The domain of perceived PF has been reported to correlate with the level of physical activity.37 As a lifestyle behavior, physical inactivity is highly prevalent among KT recipients and predicts cardiovascular and all-cause mortality.38,39 Even minor increases in physical activity generate marked health benefits.40 In KT recipients, the short-term effects of exercise training initiated after KT are beneficial and include improved cardiorespiratory fitness, increased muscle strength, better PF, better blood lipid profile, lower blood pressure, less arterial stiffness, better bone health, less obesity, and improved quality of life.39 However, very few studies have reported long-term data, up to 12 mo after initiating the intervention, and the effect of physical activity on patient survival is unknown. Given the observed adverse association between the evolution of PF after transplantation and survival, one should address whether early intervention, in the physically impaired population can alter the anticipated poor physical evolution, and in that case, if this may improve long-term outcomes.

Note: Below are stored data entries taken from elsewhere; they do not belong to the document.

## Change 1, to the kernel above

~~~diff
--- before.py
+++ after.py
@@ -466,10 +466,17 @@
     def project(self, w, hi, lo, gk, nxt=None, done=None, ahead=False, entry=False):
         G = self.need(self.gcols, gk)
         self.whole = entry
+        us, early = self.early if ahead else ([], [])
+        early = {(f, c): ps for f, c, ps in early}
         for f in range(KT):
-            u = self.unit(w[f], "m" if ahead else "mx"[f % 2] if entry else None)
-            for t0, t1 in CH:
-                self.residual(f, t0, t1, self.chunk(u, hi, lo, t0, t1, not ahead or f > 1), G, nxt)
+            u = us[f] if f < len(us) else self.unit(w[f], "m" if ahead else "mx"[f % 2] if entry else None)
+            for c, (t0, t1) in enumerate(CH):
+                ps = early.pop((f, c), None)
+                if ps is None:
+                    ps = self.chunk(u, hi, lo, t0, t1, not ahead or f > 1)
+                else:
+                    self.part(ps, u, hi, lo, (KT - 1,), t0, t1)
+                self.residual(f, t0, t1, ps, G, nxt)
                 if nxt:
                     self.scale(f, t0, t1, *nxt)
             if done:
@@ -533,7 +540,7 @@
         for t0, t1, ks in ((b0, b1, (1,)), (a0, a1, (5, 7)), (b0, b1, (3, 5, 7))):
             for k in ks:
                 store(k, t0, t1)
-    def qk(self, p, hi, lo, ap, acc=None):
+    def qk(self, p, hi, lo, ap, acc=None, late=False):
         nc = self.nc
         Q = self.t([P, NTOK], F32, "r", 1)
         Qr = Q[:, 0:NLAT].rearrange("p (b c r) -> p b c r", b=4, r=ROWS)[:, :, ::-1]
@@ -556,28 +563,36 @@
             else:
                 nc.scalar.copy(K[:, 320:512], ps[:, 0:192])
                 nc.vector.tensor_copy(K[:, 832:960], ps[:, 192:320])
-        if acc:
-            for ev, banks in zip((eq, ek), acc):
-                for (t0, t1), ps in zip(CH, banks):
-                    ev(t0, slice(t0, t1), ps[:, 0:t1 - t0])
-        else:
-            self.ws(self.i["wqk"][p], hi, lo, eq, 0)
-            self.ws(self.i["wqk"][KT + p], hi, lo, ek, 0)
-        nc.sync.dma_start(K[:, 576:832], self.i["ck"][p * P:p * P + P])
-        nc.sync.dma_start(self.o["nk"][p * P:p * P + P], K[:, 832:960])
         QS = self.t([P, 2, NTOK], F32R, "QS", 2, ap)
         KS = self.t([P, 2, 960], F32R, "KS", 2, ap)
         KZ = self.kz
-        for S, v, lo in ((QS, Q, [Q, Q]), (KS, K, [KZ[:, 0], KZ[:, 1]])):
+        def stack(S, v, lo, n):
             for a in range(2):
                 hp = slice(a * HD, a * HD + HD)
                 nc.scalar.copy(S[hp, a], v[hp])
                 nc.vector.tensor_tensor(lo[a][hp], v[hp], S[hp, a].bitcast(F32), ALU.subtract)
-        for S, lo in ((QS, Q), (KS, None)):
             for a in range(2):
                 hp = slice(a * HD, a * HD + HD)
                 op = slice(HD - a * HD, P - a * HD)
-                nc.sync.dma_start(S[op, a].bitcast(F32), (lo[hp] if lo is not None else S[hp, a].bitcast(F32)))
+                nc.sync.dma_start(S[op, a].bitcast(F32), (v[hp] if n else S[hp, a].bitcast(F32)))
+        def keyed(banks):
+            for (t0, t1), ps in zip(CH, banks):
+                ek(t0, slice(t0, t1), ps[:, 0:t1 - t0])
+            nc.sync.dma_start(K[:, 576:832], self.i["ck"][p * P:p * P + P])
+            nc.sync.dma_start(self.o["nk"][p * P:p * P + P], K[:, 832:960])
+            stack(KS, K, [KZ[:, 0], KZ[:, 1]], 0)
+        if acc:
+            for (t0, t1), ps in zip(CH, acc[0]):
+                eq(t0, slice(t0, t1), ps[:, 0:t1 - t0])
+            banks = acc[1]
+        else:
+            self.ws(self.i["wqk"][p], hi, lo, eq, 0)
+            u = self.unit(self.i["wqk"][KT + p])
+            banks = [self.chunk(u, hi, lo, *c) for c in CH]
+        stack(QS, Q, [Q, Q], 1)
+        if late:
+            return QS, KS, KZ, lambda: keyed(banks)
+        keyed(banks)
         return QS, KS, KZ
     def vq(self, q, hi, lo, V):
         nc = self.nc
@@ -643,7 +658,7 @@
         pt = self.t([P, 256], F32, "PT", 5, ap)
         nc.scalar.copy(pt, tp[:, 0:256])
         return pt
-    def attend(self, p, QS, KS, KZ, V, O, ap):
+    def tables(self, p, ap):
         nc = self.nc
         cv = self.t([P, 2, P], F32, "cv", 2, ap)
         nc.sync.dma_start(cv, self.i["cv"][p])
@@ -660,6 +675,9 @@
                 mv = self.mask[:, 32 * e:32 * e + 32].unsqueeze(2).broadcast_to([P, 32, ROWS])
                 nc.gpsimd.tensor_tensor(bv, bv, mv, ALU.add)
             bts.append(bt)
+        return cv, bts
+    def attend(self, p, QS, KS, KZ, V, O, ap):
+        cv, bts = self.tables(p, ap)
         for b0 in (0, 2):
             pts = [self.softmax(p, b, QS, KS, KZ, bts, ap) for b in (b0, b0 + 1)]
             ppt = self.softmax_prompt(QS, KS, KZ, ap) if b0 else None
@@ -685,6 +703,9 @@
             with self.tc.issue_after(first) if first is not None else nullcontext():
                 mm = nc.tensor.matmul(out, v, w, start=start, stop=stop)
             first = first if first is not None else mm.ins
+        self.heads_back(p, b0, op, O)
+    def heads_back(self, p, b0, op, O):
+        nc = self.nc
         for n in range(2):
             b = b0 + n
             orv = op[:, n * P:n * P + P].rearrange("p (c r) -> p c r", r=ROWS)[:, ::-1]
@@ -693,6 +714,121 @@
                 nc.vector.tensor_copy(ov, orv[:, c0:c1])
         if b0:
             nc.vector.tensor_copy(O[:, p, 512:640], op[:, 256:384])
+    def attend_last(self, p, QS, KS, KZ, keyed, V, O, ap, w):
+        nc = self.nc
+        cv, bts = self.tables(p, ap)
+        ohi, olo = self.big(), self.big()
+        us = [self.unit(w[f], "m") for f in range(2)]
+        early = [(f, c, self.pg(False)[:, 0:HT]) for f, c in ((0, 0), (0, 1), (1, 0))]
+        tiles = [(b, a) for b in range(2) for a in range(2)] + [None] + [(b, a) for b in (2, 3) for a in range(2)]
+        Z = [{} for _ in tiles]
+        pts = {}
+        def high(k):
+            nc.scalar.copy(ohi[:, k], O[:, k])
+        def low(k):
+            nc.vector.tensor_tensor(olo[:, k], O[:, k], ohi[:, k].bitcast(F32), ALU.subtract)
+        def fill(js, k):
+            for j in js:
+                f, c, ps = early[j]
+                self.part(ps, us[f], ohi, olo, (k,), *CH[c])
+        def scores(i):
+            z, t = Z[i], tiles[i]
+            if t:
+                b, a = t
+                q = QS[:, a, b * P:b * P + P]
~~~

Our study has several strengths. The national prospective design ensures uniform evaluation and common treatment protocols. To our knowledge, this is the first prospective study to longitudinally evaluate HRQOL trajectories during the first posttransplant year in older recipients and to address the association with patient survival. The evaluation of HRQOL shortly before KT and the regular posttransplant assessment provides an accurate depiction of its evolution after KT. All data are self-reported, always collected at the patient’s residence, which minimizes the collection and interpretation biases. However, the participants in this single-center study had a relatively short waiting time compared with many other centers, which may reduce the generalizability of our findings. Frailty, which has been associated with impaired outcomes in ESKD and after KT,41 was not assessed in our study. However, the dimension PF, may to some degree, describes physical frailty,41 so it is unlikely that this has significantly confounded our results.
In conclusion, in older KT recipients declining HRQOL after KT indicates increased risk of clinical deterioration. Poor PF trajectory is a significant predictor of impaired patient survival. Implementation of regular posttransplant HRQOL monitoring may identify high-risk patients for clinical impairment and guide therapeutic decisions.